Atenção Benfica: Bernardo Silva
Manchester City perde e Bernardo Silva ‘atira’-se à defesa: “Muito mau”
Bernardo Silva entende que o Manchester City jogou “bastante bem, com bola”, mas nem tanto sem ela. Quanto ao (polémico) golo de Matty Cash, que deu a vitória ao Aston Villa, ‘iliba’ o árbitro inglês Michael Oliver de culpas.
OAston Villa provocou, no passado domingo, aquele que foi um dos encontros mais surpreendentes da já findada nona jornada da Premier League, ao receber e bater o Manchester City, por 1-0, na sequência de um golo de Matty Cash, logo aos 19 minutos, na conversão de um pontapé de canto direto.
Um resultado que atrasou ainda mais a equipa orientada por Pep Guardiola na corrida pela conquista do título de campeão inglês (neste momento, é quinta classificada, com 16 pontos, menos seis do que o líder, o Arsenal), e que deixou Bernardo Silva de ‘cabeça perdida’, dada a maneira como a mesma defendeu, ao longo dos 90 minutos.
“Eu diria que nós jogámos bastante bem, com bola. Os nossos conceitos ofensivos foram bastante bons. Mesmo que não tenhamos marcado, tivemos oportunidades. Fizemos com que eles defendessem recuados, e tiveram dificuldades, nalguns momentos”, começou por afirmar, em declarações reproduzidas pelo jornal britânico Mirror.
“No outro lado do jogo, estivemos bastante mal, defensivamente. A nossa pressão foi muito má, chegámos dois segundos atrasados a todos os duelos. Essa foi a sensação, ainda que os nossos conceitos ofensivos tenham sido bastante bons, mas a pressão não é bom se permites que se torne num jogo de transições”, prosseguiu.
“Quando a nossa pressão não é boa, não jogamos bem. Obviamente, eles são uma equipa muito boa, é uma equipa de Liga dos Campeões, uma equipa com muitos jogadores de qualidade. Acredito que os nossos conceitos defensivos foram muito maus, hoje”, completou o internacional português, de 31 anos de idade.
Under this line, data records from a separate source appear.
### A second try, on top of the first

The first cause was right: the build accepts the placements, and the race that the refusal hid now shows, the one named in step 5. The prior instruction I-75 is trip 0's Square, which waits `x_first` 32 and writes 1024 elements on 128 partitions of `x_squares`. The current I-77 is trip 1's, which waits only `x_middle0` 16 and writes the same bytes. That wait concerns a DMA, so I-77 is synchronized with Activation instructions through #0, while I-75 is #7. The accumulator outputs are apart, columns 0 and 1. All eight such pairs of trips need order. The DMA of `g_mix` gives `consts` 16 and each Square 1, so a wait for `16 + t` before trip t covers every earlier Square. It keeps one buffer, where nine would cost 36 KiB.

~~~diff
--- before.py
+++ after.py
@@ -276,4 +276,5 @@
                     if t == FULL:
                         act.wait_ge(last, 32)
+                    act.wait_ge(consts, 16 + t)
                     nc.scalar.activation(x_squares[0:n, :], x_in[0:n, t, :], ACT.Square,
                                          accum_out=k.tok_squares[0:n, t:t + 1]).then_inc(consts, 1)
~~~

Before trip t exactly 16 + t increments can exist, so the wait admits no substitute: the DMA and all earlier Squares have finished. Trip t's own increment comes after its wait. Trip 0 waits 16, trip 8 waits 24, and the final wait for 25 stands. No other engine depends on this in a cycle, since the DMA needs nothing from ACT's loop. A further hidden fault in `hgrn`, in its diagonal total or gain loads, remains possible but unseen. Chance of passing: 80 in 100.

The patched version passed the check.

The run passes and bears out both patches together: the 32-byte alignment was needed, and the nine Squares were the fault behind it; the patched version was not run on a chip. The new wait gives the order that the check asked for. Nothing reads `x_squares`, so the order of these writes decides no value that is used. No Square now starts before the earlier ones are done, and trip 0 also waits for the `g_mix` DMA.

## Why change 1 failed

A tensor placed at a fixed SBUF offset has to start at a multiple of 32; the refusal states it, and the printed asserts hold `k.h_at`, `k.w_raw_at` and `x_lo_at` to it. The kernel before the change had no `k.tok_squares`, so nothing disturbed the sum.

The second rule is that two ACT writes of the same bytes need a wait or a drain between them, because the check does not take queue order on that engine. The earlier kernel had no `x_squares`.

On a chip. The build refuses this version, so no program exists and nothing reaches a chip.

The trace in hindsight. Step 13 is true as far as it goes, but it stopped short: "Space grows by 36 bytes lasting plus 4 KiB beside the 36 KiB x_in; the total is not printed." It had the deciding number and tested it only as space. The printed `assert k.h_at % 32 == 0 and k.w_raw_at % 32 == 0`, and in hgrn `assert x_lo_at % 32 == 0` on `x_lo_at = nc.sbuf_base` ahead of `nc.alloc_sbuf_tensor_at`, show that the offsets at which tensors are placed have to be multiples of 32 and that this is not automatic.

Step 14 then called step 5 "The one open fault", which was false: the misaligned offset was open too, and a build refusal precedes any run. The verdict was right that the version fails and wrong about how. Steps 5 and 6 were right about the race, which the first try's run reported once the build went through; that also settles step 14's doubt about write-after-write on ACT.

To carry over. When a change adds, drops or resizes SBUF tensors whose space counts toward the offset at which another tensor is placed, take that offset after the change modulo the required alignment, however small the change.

“O árbitro disse que pensava que era pontapé de canto”
Por outro lado, Bernardo Silva recusou entrar em polémicas, quando questionado sobre o lance que resultou no golo do Aston Villa, ainda que este tenha gerado protestos por parte do Manchester City, com vários jogadores a alegarem que o árbitro inglês Michael Oliver deveria ter assinalado uma falta de Lucas Digna sobre Matheus Nunes, e não um pontapé de canto.
“É uma decisão menor. Não é como se se tratasse de um cartão vermelho que tenha mudado o jogo. A realidade é que deveria ter sido assinalada uma falta. Não foi, e eles marcaram, de pontapé de canto. Isso foi um pouco frustrante, para nós, mas é o futebol. Estas pequenas coisas não são assim tão importantes”, sublinhou.
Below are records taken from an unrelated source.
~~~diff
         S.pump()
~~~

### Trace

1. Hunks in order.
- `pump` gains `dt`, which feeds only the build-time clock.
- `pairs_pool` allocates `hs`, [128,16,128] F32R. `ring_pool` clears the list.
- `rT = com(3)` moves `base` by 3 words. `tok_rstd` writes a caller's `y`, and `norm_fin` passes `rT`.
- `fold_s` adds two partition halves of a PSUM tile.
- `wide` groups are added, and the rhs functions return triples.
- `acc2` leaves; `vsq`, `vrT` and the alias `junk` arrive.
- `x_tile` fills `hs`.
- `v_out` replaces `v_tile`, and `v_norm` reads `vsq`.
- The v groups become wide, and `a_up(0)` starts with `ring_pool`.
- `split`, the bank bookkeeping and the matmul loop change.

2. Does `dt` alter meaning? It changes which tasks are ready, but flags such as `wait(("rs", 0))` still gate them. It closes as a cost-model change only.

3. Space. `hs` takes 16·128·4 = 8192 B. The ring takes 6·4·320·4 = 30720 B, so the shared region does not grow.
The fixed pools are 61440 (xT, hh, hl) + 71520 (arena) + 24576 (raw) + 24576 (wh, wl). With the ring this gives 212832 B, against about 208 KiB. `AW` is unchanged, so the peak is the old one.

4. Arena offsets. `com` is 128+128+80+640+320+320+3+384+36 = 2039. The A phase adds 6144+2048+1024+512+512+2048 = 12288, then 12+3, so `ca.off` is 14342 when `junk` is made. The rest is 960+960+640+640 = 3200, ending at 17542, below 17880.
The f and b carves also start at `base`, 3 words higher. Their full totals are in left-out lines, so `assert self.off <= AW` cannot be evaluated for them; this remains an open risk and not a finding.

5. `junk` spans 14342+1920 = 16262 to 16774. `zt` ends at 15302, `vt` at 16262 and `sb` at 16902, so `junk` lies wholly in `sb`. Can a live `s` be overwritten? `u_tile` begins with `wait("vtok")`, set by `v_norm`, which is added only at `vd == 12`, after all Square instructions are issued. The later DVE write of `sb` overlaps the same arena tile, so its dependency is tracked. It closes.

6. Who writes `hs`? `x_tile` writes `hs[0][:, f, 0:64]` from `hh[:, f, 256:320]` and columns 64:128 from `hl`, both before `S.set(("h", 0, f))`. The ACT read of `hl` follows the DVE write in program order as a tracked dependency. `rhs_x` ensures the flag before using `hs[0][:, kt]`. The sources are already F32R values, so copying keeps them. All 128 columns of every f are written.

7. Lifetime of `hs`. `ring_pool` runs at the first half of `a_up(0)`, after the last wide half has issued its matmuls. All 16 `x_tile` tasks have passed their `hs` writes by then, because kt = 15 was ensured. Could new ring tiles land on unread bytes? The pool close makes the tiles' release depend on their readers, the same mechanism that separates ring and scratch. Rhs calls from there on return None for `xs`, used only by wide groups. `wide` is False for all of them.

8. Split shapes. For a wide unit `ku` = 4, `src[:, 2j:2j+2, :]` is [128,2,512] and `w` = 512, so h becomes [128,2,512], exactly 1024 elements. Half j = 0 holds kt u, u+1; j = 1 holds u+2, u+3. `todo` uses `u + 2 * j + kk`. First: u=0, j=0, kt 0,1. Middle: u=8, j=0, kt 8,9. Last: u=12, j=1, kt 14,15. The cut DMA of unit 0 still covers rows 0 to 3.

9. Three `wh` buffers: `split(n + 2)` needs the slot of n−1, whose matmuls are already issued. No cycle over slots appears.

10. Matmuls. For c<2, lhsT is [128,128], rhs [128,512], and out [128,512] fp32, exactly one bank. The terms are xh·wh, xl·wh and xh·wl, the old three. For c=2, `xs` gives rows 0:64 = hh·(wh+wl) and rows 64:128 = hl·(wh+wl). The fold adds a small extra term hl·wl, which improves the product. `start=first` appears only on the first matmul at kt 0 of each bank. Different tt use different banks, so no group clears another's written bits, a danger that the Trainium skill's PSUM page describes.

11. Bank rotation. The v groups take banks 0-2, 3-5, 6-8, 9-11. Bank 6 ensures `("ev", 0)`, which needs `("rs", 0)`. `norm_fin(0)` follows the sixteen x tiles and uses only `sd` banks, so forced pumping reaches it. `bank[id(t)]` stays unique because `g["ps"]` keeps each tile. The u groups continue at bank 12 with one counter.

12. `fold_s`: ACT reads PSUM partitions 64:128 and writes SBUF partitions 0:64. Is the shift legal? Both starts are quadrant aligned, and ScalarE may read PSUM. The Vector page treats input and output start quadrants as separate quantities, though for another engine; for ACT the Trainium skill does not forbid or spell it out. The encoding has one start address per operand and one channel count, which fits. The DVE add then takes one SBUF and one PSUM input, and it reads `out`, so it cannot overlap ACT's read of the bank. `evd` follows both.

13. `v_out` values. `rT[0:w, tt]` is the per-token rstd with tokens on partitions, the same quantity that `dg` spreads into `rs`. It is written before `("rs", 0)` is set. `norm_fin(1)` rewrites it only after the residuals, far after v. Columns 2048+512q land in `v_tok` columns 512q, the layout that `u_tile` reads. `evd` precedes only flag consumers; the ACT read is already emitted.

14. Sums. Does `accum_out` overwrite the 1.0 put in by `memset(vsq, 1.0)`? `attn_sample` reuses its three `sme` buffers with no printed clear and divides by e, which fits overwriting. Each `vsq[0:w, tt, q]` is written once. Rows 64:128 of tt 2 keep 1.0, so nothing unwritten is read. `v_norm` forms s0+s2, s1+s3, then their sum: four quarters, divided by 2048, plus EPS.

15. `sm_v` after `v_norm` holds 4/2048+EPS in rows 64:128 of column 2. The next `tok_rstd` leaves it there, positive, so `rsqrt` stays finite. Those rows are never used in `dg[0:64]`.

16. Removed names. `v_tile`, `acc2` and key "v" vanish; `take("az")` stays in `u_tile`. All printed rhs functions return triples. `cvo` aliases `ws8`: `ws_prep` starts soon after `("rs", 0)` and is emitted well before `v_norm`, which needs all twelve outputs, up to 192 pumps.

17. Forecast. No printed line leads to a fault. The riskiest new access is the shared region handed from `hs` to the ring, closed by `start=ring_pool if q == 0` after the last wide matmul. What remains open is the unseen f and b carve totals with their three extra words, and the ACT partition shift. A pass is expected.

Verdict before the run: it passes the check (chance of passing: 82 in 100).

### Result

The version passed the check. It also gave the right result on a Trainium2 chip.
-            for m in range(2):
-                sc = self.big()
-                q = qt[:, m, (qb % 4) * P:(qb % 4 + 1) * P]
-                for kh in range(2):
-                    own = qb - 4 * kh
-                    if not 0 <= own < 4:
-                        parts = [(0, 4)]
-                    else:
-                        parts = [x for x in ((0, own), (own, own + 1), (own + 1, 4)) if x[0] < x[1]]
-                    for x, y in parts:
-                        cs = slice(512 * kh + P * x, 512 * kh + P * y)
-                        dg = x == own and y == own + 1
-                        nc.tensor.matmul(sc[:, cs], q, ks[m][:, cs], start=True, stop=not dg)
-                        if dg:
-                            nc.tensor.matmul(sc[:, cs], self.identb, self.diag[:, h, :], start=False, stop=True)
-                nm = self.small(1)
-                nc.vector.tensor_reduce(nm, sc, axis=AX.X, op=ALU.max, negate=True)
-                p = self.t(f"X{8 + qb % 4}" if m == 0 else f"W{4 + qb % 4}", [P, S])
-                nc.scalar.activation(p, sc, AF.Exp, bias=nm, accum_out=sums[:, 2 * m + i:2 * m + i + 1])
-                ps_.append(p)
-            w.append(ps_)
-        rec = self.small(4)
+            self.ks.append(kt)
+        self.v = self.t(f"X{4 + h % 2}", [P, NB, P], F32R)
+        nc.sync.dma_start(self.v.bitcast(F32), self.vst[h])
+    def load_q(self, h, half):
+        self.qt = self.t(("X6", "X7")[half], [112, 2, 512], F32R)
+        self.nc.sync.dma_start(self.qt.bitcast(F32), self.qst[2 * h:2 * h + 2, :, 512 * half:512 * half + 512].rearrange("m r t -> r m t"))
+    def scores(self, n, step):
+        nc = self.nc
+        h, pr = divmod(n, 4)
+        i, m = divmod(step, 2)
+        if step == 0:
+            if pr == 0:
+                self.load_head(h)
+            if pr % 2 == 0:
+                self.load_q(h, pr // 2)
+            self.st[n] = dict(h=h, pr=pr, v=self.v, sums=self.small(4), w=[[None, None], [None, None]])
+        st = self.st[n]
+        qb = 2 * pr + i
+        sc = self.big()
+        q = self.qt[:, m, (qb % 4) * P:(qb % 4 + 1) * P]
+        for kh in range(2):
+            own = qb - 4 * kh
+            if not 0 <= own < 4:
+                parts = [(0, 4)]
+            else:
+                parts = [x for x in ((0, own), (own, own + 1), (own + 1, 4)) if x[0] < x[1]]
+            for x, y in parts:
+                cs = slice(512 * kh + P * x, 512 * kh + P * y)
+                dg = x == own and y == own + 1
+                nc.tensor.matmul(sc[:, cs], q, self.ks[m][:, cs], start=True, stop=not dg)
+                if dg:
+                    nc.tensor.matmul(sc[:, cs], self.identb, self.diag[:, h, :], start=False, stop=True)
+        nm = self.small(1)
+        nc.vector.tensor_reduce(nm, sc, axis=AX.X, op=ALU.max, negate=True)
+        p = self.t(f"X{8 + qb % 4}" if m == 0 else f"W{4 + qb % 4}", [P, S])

“O árbitro disse que pensava que era pontapé de canto. As pessoas cometem erros, limitem-se a pedir desculpa e a seguir em frente, para o próximo lance. Não sejam arrogantes. É como digo, não foi por causa disso que nós perdemos o jogo. Hoje, não teve nada a ver com o árbitro”, acrescentou.
“Ainda há um longo caminho pela frente. Eu não quero retirar demasiadas conclusões. Nós teríamos adorado ter subido à liderança, mas não aconteceu. Ainda é demasiado cedo para retirar conclusões”, completou o jogador formado no Benfica, que, recorde-se, termina contrato com os citizens já em junho do próximo ano de 2026.